━━━━━ Records shown ━━━━━
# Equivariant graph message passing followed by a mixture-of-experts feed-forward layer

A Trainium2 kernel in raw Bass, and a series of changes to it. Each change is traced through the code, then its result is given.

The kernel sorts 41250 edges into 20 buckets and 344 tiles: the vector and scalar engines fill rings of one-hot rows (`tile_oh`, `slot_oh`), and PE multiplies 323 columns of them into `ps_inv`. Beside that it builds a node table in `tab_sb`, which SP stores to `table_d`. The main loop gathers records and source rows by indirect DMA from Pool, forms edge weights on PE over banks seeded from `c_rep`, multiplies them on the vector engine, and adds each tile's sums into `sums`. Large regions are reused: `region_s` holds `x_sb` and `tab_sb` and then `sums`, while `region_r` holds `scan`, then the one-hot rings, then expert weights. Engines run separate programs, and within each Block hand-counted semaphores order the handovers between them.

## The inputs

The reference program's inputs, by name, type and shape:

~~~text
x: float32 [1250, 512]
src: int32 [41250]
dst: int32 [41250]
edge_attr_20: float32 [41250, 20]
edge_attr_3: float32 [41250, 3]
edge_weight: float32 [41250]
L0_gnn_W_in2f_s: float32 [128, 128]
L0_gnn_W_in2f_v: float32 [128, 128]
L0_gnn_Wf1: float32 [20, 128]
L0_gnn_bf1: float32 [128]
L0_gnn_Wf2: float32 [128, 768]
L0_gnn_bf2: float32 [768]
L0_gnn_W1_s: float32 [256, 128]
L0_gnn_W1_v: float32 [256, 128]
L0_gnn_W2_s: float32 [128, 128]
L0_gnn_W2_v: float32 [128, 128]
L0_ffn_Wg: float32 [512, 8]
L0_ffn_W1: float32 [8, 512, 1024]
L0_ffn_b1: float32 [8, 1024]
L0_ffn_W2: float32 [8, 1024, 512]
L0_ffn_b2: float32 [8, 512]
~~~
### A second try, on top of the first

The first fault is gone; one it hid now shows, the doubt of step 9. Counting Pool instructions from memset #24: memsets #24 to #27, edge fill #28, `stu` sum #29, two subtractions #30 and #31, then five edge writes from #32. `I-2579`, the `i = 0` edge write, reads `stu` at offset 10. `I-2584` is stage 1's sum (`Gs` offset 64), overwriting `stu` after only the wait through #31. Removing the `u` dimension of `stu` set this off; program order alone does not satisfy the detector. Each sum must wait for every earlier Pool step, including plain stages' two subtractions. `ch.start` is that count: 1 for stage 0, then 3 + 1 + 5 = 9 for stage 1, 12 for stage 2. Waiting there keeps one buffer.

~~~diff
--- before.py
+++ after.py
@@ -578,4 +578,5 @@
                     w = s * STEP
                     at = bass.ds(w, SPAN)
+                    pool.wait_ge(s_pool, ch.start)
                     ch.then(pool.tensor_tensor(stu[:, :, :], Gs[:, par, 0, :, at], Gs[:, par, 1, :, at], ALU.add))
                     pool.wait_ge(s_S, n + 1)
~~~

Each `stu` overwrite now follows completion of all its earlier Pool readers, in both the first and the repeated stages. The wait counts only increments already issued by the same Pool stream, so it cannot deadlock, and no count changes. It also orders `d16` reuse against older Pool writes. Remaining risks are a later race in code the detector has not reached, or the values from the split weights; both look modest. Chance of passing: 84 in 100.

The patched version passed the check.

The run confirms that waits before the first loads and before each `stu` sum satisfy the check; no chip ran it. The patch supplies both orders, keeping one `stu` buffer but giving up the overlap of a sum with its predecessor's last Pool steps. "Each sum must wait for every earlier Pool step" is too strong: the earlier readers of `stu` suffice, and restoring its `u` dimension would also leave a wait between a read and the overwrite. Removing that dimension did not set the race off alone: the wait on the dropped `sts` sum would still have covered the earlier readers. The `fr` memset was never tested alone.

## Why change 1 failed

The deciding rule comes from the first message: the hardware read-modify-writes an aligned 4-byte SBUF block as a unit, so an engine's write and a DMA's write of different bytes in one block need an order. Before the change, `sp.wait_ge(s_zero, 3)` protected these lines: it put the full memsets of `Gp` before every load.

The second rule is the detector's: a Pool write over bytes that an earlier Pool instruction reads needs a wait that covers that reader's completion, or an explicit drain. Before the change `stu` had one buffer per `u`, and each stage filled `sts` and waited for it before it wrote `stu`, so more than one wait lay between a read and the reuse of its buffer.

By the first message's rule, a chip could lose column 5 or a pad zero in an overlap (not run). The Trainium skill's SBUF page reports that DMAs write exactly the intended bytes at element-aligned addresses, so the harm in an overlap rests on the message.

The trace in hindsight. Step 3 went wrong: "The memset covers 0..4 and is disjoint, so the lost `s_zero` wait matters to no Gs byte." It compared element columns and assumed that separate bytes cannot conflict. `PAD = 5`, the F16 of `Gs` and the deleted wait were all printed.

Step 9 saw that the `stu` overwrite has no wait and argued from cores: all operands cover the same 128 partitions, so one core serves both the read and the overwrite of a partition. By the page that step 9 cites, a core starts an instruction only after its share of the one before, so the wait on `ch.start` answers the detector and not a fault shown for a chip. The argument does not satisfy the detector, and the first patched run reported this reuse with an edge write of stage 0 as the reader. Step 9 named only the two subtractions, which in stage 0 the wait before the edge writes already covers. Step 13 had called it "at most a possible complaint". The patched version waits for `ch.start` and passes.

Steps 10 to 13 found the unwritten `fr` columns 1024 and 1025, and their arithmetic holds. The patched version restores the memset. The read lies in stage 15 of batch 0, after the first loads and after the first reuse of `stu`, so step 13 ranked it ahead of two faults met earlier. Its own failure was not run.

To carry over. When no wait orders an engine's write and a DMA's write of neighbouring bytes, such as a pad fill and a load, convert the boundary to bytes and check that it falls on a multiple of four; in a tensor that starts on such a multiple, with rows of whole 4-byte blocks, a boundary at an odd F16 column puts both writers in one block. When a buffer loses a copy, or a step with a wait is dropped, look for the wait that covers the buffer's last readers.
━━━━━
What to produce:
Return the entries above, every line intact.

Response to the exercise:
# Equivariant graph message passing followed by a mixture-of-experts feed-forward layer

A Trainium2 kernel in raw Bass, and a series of changes to it. Each change is traced through the code, then its result is given.

The kernel sorts 41250 edges into 20 buckets and 344 tiles: the vector and scalar engines fill rings of one-hot rows (`tile_oh`, `slot_oh`), and PE multiplies 323 columns of them into `ps_inv`. Beside that it builds a node table in `tab_sb`, which SP stores to `table_d`. The main loop gathers records and source rows by indirect DMA from Pool, forms edge weights on PE over banks seeded from `c_rep`, multiplies them on the vector engine, and adds each tile's sums into `sums`. Large regions are reused: `region_s` holds `x_sb` and `tab_sb` and then `sums`, while `region_r` holds `scan`, then the one-hot rings, then expert weights. Engines run separate programs, and within each Block hand-counted semaphores order the handovers between them.

## The inputs

The reference program's inputs, by name, type and shape:

~~~text
x: float32 [1250, 512]
src: int32 [41250]
dst: int32 [41250]
edge_attr_20: float32 [41250, 20]
edge_attr_3: float32 [41250, 3]
edge_weight: float32 [41250]
L0_gnn_W_in2f_s: float32 [128, 128]
L0_gnn_W_in2f_v: float32 [128, 128]
L0_gnn_Wf1: float32 [20, 128]
L0_gnn_bf1: float32 [128]
L0_gnn_Wf2: float32 [128, 768]
L0_gnn_bf2: float32 [768]
L0_gnn_W1_s: float32 [256, 128]
L0_gnn_W1_v: float32 [256, 128]
L0_gnn_W2_s: float32 [128, 128]
L0_gnn_W2_v: float32 [128, 128]
L0_ffn_Wg: float32 [512, 8]
L0_ffn_W1: float32 [8, 512, 1024]
L0_ffn_b1: float32 [8, 1024]
L0_ffn_W2: float32 [8, 1024, 512]
L0_ffn_b2: float32 [8, 512]
~~~
### A second try, on top of the first

The first fault is gone; one it hid now shows, the doubt of step 9. Counting Pool instructions from memset #24: memsets #24 to #27, edge fill #28, `stu` sum #29, two subtractions #30 and #31, then five edge writes from #32. `I-2579`, the `i = 0` edge write, reads `stu` at offset 10. `I-2584` is stage 1's sum (`Gs` offset 64), overwriting `stu` after only the wait through #31. Removing the `u` dimension of `stu` set this off; program order alone does not satisfy the detector. Each sum must wait for every earlier Pool step, including plain stages' two subtractions. `ch.start` is that count: 1 for stage 0, then 3 + 1 + 5 = 9 for stage 1, 12 for stage 2. Waiting there keeps one buffer.

~~~diff
--- before.py
+++ after.py
@@ -578,4 +578,5 @@
                     w = s * STEP
                     at = bass.ds(w, SPAN)
+                    pool.wait_ge(s_pool, ch.start)
                     ch.then(pool.tensor_tensor(stu[:, :, :], Gs[:, par, 0, :, at], Gs[:, par, 1, :, at], ALU.add))
                     pool.wait_ge(s_S, n + 1)
~~~

Each `stu` overwrite now follows completion of all its earlier Pool readers, in both the first and the repeated stages. The wait counts only increments already issued by the same Pool stream, so it cannot deadlock, and no count changes. It also orders `d16` reuse against older Pool writes. Remaining risks are a later race in code the detector has not reached, or the values from the split weights; both look modest. Chance of passing: 84 in 100.

The patched version passed the check.

The run confirms that waits before the first loads and before each `stu` sum satisfy the check; no chip ran it. The patch supplies both orders, keeping one `stu` buffer but giving up the overlap of a sum with its predecessor's last Pool steps. "Each sum must wait for every earlier Pool step" is too strong: the earlier readers of `stu` suffice, and restoring its `u` dimension would also leave a wait between a read and the overwrite. Removing that dimension did not set the race off alone: the wait on the dropped `sts` sum would still have covered the earlier readers. The `fr` memset was never tested alone.

## Why change 1 failed

The deciding rule comes from the first message: the hardware read-modify-writes an aligned 4-byte SBUF block as a unit, so an engine's write and a DMA's write of different bytes in one block need an order. Before the change, `sp.wait_ge(s_zero, 3)` protected these lines: it put the full memsets of `Gp` before every load.

The second rule is the detector's: a Pool write over bytes that an earlier Pool instruction reads needs a wait that covers that reader's completion, or an explicit drain. Before the change `stu` had one buffer per `u`, and each stage filled `sts` and waited for it before it wrote `stu`, so more than one wait lay between a read and the reuse of its buffer.

By the first message's rule, a chip could lose column 5 or a pad zero in an overlap (not run). The Trainium skill's SBUF page reports that DMAs write exactly the intended bytes at element-aligned addresses, so the harm in an overlap rests on the message.

The trace in hindsight. Step 3 went wrong: "The memset covers 0..4 and is disjoint, so the lost `s_zero` wait matters to no Gs byte." It compared element columns and assumed that separate bytes cannot conflict. `PAD = 5`, the F16 of `Gs` and the deleted wait were all printed.

Step 9 saw that the `stu` overwrite has no wait and argued from cores: all operands cover the same 128 partitions, so one core serves both the read and the overwrite of a partition. By the page that step 9 cites, a core starts an instruction only after its share of the one before, so the wait on `ch.start` answers the detector and not a fault shown for a chip. The argument does not satisfy the detector, and the first patched run reported this reuse with an edge write of stage 0 as the reader. Step 9 named only the two subtractions, which in stage 0 the wait before the edge writes already covers. Step 13 had called it "at most a possible complaint". The patched version waits for `ch.start` and passes.

Steps 10 to 13 found the unwritten `fr` columns 1024 and 1025, and their arithmetic holds. The patched version restores the memset. The read lies in stage 15 of batch 0, after the first loads and after the first reuse of `stu`, so step 13 ranked it ahead of two faults met earlier. Its own failure was not run.

To carry over. When no wait orders an engine's write and a DMA's write of neighbouring bytes, such as a pad fill and a load, convert the boundary to bytes and check that it falls on a multiple of four; in a tensor that starts on such a multiple, with rows of whole 4-byte blocks, a boundary at an odd F16 column puts both writers in one block. When a buffer loses a copy, or a step with a wait is dropped, look for the wait that covers the buffer's last readers.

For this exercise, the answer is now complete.